Only the lines from the one containing "normalise(3)" to the end of the data are wanted; print them exactly as they appear.

(Records excerpted from a collection)
● ● ● ● ● ● ●
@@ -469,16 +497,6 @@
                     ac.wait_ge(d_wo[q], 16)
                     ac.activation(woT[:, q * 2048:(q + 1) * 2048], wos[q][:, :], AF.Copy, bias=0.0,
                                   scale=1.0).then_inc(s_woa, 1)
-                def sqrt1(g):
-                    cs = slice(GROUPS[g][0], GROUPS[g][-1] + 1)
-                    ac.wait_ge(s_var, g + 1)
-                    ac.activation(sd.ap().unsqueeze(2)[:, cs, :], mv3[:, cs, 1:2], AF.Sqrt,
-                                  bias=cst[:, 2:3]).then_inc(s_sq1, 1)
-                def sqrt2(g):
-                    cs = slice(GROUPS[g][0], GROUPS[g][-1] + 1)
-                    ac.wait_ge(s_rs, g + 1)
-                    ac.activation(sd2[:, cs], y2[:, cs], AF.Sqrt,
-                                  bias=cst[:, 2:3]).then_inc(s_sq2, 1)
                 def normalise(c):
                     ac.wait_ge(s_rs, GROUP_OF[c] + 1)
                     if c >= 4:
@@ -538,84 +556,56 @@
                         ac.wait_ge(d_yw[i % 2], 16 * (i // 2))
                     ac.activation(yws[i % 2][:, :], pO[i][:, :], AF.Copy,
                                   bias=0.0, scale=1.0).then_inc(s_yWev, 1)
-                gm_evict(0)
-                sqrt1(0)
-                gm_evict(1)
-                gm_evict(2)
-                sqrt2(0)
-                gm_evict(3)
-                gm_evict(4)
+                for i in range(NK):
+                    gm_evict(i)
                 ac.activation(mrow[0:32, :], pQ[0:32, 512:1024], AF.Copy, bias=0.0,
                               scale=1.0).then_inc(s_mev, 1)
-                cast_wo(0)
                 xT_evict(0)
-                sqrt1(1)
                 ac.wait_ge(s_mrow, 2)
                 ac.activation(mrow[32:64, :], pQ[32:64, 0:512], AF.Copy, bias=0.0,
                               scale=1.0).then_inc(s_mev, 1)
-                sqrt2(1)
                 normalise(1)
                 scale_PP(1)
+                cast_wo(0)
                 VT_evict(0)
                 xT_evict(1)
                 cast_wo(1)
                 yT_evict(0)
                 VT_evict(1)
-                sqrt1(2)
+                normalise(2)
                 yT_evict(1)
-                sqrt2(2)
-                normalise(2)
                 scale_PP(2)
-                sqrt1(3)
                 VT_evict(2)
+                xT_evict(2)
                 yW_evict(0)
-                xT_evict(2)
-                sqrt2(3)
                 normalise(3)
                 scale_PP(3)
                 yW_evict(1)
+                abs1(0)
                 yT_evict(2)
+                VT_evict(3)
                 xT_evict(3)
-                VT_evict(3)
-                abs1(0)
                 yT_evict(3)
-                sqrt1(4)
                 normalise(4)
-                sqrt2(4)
● ● ● ● ● ● ●
(ANSWER BOX)
                 normalise(3)
                 scale_PP(3)
                 yW_evict(1)
+                abs1(0)
                 yT_evict(2)
+                VT_evict(3)
                 xT_evict(3)
-                VT_evict(3)
-                abs1(0)
                 yT_evict(3)
-                sqrt1(4)
                 normalise(4)
-                sqrt2(4)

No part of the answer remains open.